Yeah. There were situations there that just seared into my mind. Kids who had been purposely maimed by their parents so that they’d become better beggars. It was their only employment opportunity. I was of an impressionable enough age that I was like, “I don’t know what to do about this, but it hurts. I’m going to recollect myself and figure out what it is that I can accomplish in my life that will be in line with maybe a different set of goals.” The best place to do that for me was to go home where people knew me. I made Minnesota my base for a long time because I wanted to come home to people that knew me for something more than what I was doing for a living. Minnesota is and always will be the place that people know me best and I know people best.

You ended up focusing on local charity work in Minnesota?


There were a lot of clichés running through my brain at that point – think globally, act locally, all that stuff. I started to work with an organization that dealt with child abuse. Some having to do with homelessness. Some having to do with organizations that were geared toward helping youth that were born without means within the Twin Cities to get involved in the arts. I went to a public school, and I know that sometimes you can skate by without learning a thing. That doesn’t help you later in life. I needed the arts to help me. I thought maybe that would be a good way to help out there. Then I also donated to a bunch of other causes that were more globally oriented – some of them environmental, some of them having to do with education in Africa. Today I have a foundation in Minnesota. It’s part of a larger foundation that recommends really worthy smaller causes. It’s called the St. Paul Foundation. They have a great staff of people who find people who are doing worthy things that sometimes require only smaller donations in order to keep their organization going.

What kind of work-life balance were you recalibrating when you were in Minnesota?


I was young. I was having fun. Really just enjoying my time off, and speaking to people in LA about projects. There were things that I would have gone to do had they come together. But they just didn’t end up coming together. Those were difficult moments.

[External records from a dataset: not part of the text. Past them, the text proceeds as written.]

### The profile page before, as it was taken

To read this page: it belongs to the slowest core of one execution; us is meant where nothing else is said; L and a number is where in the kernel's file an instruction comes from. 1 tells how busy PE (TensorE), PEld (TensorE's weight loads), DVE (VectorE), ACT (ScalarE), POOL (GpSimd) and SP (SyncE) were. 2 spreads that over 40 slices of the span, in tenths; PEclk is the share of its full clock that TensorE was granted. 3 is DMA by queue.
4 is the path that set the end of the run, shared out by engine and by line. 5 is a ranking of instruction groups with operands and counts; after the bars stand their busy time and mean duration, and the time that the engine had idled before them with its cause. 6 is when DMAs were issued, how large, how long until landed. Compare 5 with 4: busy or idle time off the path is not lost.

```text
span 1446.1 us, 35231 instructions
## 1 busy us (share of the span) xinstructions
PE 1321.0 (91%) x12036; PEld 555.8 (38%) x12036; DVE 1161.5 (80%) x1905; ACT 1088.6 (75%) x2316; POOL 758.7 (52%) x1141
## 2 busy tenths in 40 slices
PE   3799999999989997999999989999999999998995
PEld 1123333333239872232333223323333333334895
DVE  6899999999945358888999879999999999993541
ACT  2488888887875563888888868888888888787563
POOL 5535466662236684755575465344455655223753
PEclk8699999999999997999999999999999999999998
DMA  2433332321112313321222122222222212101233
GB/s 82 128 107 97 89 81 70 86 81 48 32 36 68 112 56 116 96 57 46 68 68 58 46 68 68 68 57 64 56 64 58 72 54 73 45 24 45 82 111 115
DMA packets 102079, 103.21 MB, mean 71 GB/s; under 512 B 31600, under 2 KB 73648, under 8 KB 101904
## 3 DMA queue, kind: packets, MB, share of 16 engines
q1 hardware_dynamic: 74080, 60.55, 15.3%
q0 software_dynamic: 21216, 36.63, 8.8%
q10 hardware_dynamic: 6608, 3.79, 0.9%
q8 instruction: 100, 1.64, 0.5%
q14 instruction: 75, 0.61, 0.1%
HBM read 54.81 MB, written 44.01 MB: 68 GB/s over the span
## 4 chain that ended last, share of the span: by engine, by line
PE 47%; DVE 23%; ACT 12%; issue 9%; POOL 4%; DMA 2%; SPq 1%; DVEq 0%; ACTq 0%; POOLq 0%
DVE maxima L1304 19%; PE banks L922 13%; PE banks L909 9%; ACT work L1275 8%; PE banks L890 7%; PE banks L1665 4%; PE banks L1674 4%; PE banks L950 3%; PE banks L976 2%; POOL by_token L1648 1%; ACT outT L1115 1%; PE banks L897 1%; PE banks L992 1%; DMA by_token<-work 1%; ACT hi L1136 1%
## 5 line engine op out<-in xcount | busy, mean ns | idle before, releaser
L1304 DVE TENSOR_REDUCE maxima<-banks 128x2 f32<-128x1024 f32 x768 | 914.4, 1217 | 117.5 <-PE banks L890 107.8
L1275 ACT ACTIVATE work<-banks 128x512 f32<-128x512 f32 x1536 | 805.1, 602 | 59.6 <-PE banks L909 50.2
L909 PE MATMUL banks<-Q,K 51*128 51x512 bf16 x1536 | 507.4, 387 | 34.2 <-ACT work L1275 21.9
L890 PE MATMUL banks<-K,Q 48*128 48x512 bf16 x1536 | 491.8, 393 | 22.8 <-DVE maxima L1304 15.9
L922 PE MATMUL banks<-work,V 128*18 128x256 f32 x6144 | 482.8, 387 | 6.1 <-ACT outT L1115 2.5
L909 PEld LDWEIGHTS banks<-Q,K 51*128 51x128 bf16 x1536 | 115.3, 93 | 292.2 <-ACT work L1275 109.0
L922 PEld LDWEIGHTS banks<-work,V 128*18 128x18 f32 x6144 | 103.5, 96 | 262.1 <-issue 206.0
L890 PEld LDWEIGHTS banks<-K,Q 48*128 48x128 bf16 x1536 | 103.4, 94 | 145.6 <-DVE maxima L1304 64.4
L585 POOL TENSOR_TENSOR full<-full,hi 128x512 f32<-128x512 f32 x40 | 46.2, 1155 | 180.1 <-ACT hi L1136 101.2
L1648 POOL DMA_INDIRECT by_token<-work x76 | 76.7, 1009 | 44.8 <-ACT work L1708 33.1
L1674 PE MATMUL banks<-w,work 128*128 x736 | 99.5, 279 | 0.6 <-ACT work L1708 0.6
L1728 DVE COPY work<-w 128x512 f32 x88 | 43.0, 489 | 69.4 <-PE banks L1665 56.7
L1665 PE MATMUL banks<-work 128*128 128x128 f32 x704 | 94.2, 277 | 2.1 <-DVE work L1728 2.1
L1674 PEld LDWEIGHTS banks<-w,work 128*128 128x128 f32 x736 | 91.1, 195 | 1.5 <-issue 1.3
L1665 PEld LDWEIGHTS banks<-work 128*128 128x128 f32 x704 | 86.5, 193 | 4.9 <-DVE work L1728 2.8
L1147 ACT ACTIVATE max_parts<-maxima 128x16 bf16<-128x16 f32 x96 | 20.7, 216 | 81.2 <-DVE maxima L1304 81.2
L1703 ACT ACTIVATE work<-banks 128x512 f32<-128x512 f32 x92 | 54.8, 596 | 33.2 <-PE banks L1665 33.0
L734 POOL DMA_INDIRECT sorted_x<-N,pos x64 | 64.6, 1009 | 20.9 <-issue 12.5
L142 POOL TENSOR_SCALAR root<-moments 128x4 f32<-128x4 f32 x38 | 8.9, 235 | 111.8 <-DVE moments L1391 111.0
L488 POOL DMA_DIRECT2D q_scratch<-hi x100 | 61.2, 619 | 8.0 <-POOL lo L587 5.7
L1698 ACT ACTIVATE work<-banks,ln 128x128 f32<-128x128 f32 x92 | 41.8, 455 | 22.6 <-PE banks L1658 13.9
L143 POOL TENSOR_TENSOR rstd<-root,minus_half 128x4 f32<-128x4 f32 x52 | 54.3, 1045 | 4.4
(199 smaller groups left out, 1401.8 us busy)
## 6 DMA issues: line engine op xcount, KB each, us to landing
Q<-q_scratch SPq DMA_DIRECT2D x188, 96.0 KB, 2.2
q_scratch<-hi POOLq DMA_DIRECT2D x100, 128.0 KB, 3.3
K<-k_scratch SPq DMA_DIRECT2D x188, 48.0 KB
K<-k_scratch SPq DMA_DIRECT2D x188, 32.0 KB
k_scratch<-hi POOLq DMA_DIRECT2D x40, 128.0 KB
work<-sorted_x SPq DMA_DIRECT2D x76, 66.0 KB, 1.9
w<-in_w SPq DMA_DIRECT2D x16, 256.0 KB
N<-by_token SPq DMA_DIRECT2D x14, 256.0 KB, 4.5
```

Then I started to take certain things into my own hands. I read this script about this guy who has Asperger’s syndrome and meets a girl who has Asperger’s and they fall in love. I met the guy who it’s about and he just immediately struck me, so we made Mozart and the Whale. A friend of mine wrote a script that was absolutely insane called Lucky Number Slevin. We were able to put together a great cast [including Morgan Freeman and Ben Kingsley] to do that. Just started to do my own things with the hopes that they would strike a chord with vast audiences. They didn’t at the time make the money that I would have liked them to. Had they done that, the conversation would probably be completely different about what I did with my career. But this business is all planning.The hope at that time was to marry a really strong personal life with what had become a very lucrative professional life. What I wasn’t doing, because I was in my early twenties, was pushing hard enough to make these things successful. I know now that you need to be a lot more hands-on these days to see something through to its final stage. If you ever think that your job is over when you’re making a film and you don’t push it through the final stages, you’re deluding yourself.

So how are you channeling all that past experience into current role selection?


Penny Dreadful obviously is the thing that I guess people are seeing right now. For me, it’s about working with great people if I can. I also don’t want to spend too much time working on projects that I don’t think have a chance of at least catching some people’s interest.


How do the fears of your twenty-something self compare to your fears of today?


I’m a little less worried about making mistakes, and a little bit more excited about giving things the benefit of the doubt and taking the opportunity and seeing where it goes. When I was younger, I was trying to structure my life. I had an idea of what I wanted to be. Now, I am what I am. Hopefully my fears today are more founded in how to live a good, solid, satisfying life in my own way.